Problem requirements: From the entries below, please output exactly the lines starting at the one containing "- m=3: the explicit" and ending at the one containing "- No inner flush", both included.

[Saved data entries]
== == ==

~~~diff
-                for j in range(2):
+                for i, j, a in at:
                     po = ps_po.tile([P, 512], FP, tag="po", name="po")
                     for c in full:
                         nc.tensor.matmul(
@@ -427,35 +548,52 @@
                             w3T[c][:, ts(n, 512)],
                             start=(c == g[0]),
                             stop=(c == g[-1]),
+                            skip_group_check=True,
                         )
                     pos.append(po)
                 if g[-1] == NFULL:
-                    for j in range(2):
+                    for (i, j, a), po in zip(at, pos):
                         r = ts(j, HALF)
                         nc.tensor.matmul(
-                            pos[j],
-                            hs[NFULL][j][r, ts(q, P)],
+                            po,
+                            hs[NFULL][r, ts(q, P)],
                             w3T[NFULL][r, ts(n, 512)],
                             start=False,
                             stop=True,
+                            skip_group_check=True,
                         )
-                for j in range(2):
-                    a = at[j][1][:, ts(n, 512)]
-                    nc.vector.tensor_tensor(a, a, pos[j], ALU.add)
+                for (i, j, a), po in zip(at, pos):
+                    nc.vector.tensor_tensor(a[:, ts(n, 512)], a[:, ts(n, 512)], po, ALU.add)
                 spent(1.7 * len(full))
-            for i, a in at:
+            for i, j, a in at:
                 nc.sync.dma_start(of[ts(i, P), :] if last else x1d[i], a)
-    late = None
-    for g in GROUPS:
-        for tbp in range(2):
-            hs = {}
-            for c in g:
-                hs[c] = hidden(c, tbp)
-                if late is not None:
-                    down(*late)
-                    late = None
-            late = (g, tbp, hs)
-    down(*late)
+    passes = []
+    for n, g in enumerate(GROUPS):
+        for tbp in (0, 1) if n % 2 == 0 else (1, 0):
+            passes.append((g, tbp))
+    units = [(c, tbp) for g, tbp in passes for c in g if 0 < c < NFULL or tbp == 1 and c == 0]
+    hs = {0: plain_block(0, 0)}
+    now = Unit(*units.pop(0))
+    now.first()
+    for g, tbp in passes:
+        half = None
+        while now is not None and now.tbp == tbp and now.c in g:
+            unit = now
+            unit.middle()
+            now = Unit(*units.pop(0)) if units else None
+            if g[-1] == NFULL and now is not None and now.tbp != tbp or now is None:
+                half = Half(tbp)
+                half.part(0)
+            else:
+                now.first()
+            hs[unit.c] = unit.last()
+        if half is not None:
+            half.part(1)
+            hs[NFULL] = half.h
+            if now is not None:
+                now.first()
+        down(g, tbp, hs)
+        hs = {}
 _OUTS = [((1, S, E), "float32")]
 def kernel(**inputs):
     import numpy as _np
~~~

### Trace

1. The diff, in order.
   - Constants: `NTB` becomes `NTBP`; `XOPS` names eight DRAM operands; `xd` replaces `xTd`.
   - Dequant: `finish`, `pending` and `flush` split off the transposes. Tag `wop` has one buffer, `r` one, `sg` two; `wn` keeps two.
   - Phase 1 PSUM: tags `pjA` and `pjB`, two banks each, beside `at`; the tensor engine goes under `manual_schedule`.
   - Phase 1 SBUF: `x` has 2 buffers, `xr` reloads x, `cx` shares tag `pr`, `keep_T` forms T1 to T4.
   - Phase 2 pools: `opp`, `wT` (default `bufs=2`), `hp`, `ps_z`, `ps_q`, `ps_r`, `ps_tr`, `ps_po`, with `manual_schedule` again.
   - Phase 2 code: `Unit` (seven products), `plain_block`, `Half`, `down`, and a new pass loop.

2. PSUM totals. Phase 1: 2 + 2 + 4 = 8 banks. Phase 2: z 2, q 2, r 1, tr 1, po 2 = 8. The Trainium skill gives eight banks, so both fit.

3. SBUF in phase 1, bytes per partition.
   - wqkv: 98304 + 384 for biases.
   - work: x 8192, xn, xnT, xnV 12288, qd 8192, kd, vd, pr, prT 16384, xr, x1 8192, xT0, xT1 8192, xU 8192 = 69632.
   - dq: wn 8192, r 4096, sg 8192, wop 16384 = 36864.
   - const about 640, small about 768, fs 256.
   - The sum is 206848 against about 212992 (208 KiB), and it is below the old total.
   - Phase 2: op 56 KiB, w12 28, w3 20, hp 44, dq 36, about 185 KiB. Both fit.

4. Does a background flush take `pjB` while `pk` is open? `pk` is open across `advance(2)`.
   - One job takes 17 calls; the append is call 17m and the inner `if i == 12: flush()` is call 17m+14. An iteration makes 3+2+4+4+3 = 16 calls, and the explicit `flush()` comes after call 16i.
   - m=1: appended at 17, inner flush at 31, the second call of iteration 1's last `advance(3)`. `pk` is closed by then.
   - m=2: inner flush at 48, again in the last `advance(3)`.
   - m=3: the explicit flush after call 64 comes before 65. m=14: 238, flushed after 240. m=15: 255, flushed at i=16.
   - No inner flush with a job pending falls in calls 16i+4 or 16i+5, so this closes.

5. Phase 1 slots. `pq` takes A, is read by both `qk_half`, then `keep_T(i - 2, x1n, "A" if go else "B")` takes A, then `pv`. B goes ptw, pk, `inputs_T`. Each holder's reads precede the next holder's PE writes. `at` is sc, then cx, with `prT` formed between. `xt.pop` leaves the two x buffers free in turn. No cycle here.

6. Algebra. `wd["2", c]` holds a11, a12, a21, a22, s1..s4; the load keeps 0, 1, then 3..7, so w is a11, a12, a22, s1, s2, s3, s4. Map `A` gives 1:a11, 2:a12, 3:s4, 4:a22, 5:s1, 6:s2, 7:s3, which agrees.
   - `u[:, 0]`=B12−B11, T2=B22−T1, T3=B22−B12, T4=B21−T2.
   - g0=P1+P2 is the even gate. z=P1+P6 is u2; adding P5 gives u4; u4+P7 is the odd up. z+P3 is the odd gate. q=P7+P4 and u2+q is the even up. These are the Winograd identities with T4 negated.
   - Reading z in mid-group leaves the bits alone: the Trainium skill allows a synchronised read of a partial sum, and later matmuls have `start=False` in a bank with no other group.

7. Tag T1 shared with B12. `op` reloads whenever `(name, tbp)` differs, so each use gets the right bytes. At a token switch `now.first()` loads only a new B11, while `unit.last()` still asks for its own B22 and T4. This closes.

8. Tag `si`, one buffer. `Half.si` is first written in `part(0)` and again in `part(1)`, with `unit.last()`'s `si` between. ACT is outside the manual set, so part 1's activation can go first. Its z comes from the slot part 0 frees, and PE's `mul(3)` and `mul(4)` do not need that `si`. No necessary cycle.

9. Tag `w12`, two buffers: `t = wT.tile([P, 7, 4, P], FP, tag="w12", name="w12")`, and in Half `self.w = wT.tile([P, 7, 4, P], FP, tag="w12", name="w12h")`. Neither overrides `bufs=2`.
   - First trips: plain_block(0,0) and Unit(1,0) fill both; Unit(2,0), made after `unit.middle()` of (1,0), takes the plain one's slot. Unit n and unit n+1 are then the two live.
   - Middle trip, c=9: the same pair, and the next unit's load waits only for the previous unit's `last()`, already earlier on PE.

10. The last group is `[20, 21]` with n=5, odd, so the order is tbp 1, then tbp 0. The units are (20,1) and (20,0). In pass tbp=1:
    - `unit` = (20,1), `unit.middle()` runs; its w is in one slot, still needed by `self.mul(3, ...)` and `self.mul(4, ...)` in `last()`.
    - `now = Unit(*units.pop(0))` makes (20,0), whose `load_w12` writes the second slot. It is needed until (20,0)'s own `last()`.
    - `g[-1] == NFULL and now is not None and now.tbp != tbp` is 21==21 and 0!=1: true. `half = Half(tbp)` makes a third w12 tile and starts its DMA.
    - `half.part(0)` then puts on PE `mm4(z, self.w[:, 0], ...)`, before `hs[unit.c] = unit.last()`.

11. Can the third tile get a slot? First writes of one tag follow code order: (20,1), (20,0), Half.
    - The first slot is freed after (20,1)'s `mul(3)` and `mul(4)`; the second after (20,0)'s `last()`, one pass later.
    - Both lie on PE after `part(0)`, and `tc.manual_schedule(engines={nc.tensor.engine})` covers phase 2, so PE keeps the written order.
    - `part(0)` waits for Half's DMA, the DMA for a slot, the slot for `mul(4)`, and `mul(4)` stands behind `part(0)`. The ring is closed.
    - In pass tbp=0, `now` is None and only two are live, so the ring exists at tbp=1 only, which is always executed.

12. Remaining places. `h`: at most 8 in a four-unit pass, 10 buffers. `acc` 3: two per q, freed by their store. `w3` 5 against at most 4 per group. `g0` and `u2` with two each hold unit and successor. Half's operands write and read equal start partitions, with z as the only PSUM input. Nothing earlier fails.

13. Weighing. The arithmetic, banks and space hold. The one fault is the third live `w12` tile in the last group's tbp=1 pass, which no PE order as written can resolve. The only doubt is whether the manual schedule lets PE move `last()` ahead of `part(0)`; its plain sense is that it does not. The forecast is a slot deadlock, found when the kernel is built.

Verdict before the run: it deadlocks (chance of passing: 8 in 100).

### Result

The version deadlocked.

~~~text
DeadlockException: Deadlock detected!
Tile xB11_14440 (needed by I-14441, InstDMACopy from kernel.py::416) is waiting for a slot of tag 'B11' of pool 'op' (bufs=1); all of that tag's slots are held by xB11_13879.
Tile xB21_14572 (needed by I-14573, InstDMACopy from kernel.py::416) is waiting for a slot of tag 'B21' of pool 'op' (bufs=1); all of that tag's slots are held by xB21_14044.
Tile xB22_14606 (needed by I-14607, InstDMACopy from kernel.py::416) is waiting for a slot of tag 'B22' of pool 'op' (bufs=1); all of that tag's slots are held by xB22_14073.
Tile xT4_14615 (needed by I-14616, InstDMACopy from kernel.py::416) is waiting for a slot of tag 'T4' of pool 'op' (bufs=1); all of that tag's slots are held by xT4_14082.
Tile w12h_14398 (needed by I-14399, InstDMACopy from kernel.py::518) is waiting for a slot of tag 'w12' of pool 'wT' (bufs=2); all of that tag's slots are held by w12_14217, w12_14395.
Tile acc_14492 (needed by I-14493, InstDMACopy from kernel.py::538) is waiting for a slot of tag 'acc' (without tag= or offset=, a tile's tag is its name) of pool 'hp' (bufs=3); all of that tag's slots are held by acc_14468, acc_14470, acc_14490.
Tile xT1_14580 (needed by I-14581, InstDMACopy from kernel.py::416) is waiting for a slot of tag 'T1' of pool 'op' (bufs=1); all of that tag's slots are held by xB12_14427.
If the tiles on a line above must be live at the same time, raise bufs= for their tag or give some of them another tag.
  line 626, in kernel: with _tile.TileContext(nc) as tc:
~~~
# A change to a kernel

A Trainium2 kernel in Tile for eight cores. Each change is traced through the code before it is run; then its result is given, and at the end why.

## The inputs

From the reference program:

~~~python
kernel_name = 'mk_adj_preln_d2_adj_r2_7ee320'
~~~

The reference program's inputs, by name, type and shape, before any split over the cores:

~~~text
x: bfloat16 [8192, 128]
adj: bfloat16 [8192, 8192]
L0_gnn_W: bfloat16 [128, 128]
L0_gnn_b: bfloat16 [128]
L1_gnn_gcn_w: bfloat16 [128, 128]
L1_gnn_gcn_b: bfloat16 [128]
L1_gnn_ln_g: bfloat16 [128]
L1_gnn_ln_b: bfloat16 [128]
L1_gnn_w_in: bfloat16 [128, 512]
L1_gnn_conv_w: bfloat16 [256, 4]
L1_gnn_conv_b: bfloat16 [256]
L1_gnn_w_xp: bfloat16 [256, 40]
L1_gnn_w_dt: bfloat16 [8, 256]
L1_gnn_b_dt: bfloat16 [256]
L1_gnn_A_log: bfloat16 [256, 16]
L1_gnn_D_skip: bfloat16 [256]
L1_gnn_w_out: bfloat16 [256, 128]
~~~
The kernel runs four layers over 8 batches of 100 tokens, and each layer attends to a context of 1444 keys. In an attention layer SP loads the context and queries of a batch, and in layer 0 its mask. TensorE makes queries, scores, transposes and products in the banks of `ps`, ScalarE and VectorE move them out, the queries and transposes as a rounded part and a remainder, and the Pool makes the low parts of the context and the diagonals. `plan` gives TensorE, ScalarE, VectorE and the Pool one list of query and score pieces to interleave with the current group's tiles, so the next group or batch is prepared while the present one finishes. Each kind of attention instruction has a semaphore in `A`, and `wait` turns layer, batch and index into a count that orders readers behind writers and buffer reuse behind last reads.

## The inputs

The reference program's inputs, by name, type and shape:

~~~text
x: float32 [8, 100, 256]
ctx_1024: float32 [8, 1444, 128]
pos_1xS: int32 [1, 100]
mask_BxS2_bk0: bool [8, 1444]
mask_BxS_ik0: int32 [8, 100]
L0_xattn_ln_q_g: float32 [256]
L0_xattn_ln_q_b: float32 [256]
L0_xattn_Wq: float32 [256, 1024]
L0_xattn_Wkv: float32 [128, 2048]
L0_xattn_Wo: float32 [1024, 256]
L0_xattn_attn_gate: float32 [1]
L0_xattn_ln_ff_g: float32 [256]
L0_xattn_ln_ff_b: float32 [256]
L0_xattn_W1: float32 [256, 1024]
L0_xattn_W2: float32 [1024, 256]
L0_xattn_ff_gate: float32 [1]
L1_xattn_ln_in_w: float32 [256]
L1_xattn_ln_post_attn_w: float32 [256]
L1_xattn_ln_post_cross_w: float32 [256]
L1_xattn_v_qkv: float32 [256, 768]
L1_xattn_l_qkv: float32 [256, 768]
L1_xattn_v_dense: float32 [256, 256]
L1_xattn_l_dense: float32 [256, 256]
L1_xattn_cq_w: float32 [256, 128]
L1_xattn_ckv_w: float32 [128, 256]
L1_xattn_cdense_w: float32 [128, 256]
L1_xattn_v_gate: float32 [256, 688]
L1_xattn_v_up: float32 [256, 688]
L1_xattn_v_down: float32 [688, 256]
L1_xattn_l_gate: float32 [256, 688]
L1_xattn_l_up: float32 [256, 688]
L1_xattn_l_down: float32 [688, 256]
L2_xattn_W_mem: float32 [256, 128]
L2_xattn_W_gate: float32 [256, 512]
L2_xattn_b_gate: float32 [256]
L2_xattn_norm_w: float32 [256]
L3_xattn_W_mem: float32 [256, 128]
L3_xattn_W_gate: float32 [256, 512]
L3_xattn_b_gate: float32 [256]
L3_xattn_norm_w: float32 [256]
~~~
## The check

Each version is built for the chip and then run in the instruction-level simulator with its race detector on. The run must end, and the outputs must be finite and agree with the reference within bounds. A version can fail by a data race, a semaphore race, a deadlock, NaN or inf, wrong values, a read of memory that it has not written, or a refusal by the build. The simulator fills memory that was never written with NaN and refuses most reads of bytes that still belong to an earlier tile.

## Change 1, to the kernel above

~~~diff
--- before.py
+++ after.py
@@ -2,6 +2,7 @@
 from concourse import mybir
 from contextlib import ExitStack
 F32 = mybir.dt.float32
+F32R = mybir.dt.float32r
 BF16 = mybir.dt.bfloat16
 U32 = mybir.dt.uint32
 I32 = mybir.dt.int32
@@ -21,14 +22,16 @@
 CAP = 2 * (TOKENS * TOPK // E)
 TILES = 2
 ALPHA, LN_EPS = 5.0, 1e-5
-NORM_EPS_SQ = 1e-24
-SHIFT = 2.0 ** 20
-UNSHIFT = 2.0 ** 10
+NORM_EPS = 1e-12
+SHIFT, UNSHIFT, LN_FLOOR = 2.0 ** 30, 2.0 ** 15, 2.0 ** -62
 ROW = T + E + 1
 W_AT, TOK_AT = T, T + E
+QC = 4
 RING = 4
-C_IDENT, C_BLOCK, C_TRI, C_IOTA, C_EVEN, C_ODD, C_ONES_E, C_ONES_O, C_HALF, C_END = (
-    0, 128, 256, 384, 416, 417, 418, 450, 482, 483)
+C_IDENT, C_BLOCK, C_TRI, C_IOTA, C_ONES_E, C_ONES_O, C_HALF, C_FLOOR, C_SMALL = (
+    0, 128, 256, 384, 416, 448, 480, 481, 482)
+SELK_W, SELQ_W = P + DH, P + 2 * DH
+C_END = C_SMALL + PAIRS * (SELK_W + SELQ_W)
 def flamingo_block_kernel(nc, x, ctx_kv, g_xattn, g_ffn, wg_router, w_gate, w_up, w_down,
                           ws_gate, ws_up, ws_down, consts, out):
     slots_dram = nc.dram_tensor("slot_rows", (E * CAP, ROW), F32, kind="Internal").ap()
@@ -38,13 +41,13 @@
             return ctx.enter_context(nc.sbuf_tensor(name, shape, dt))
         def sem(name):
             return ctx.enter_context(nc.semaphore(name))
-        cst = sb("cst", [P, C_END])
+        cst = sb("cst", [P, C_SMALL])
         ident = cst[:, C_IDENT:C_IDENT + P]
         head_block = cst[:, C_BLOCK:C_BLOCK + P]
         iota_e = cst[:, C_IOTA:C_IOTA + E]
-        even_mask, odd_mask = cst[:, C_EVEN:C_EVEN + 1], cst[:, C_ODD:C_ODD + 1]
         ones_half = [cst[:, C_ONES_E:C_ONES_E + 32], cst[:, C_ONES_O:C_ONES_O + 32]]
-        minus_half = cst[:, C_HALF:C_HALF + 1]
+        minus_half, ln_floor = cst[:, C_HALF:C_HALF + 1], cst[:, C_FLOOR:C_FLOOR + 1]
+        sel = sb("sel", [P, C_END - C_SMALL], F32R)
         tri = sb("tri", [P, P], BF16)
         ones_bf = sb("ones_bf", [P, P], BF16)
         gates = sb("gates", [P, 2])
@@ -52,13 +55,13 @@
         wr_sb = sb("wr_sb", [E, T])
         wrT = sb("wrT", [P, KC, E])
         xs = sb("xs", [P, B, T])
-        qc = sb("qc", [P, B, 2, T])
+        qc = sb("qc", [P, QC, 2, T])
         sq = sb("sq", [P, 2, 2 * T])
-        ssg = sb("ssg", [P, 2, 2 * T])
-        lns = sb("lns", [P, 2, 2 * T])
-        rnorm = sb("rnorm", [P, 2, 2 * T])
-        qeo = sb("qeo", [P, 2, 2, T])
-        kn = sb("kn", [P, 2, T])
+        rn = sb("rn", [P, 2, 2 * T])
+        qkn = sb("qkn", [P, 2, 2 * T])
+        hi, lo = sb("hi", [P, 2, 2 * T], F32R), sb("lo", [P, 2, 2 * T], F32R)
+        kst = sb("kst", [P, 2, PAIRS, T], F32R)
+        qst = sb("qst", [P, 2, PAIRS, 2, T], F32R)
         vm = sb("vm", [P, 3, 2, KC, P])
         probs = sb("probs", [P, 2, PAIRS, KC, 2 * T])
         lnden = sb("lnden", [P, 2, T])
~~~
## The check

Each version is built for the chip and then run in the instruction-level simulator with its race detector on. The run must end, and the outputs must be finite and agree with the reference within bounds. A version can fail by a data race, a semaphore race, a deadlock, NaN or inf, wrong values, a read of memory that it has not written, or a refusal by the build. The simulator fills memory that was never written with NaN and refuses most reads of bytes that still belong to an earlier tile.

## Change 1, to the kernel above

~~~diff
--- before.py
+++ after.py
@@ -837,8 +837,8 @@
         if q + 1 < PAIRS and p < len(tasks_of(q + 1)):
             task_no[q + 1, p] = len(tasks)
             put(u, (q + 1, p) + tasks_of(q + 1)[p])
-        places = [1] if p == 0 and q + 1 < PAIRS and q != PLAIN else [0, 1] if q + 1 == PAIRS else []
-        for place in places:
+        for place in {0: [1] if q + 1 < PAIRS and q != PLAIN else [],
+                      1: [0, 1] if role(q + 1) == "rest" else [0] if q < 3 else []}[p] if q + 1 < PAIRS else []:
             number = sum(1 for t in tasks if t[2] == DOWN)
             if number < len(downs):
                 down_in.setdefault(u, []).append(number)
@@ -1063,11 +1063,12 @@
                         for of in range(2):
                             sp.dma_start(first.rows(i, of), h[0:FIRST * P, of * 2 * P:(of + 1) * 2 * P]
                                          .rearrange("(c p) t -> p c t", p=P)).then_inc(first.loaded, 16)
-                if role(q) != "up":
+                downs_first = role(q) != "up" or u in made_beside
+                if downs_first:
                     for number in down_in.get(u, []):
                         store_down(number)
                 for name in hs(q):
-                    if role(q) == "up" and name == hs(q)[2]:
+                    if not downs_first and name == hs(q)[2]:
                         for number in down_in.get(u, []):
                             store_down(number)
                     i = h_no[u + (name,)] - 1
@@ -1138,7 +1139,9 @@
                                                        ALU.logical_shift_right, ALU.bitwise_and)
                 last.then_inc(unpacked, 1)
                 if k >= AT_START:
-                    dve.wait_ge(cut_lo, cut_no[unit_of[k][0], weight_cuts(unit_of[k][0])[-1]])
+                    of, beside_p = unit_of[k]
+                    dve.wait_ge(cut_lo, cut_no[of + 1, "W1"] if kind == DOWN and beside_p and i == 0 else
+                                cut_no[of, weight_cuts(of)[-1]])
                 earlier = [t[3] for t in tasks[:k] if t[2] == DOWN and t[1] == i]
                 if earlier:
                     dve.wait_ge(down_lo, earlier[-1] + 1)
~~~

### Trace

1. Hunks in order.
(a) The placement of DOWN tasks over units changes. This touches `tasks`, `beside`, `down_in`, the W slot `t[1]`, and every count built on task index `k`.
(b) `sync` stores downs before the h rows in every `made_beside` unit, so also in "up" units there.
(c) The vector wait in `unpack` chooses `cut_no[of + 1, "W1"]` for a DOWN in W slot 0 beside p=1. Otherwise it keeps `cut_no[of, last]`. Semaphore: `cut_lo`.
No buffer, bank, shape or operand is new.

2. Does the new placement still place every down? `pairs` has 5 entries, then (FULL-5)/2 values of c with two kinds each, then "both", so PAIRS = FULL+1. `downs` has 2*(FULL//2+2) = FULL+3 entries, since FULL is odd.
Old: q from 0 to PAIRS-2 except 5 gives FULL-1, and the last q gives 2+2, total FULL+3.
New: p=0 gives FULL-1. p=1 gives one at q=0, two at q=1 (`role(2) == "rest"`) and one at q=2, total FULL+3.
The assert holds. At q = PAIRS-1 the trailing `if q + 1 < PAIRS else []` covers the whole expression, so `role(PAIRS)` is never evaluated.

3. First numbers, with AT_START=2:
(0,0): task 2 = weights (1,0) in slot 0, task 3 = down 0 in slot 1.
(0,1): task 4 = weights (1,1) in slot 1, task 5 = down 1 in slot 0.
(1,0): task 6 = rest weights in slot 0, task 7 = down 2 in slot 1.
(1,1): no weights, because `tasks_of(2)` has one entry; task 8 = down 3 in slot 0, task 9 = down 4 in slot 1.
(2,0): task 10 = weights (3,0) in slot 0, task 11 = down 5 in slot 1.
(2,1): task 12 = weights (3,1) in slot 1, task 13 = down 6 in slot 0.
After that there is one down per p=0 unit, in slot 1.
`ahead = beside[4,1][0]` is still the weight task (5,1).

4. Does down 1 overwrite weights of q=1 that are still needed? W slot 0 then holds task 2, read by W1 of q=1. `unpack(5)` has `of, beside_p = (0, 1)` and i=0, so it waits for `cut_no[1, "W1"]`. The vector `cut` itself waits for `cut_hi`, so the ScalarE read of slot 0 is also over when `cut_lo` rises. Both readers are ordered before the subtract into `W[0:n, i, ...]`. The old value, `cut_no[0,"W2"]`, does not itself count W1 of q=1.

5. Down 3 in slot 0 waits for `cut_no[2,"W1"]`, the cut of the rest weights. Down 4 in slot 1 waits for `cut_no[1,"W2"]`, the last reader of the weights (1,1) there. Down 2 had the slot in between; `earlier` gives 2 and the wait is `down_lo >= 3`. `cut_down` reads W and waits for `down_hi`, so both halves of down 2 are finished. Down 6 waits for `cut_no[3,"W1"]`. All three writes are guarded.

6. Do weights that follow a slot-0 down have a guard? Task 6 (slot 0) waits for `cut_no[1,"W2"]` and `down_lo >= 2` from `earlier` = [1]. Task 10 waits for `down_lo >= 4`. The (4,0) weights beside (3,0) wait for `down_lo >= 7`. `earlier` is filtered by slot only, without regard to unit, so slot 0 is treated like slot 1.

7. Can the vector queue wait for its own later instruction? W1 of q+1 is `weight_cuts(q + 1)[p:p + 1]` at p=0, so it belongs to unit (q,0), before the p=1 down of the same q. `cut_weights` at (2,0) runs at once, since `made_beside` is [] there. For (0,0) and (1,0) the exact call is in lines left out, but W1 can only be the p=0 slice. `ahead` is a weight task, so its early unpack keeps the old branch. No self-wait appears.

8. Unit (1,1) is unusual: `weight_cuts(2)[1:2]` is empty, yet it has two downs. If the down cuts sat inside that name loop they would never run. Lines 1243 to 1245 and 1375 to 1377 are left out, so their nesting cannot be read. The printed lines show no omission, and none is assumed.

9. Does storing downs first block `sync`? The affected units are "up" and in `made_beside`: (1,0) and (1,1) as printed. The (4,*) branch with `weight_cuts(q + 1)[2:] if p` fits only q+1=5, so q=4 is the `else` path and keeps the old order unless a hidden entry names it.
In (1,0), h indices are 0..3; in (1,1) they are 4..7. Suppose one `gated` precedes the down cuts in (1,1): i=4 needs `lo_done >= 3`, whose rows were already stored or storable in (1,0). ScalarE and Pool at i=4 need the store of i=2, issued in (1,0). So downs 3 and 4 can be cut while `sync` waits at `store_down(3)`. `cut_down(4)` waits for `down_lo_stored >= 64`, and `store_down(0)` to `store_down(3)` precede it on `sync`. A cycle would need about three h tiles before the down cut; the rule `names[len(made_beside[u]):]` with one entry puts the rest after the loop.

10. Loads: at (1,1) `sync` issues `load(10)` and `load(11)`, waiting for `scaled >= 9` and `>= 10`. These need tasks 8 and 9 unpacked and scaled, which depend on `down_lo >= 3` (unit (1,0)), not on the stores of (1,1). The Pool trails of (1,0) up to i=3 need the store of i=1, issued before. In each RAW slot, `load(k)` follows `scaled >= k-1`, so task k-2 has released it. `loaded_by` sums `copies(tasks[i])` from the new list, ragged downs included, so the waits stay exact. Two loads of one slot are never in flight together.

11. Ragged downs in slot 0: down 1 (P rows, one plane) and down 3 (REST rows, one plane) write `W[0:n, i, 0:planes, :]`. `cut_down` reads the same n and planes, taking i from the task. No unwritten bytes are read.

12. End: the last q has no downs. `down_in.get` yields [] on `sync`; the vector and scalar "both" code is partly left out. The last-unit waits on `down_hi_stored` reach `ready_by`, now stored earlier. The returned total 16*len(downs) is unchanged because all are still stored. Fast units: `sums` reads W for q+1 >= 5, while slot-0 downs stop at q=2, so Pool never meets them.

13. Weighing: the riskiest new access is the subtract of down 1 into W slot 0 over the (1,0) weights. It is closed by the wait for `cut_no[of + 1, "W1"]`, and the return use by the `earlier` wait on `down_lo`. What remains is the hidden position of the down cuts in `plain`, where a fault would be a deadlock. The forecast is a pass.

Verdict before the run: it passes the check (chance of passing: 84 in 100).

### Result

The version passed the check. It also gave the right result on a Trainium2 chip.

== == ==

Answer to this task:
   - m=3: the explicit flush after call 64 comes before 65. m=14: 238, flushed after 240. m=15: 255, flushed at i=16.
   - No inner flush with a job pending falls in calls 16i+4 or 16i+5, so this closes.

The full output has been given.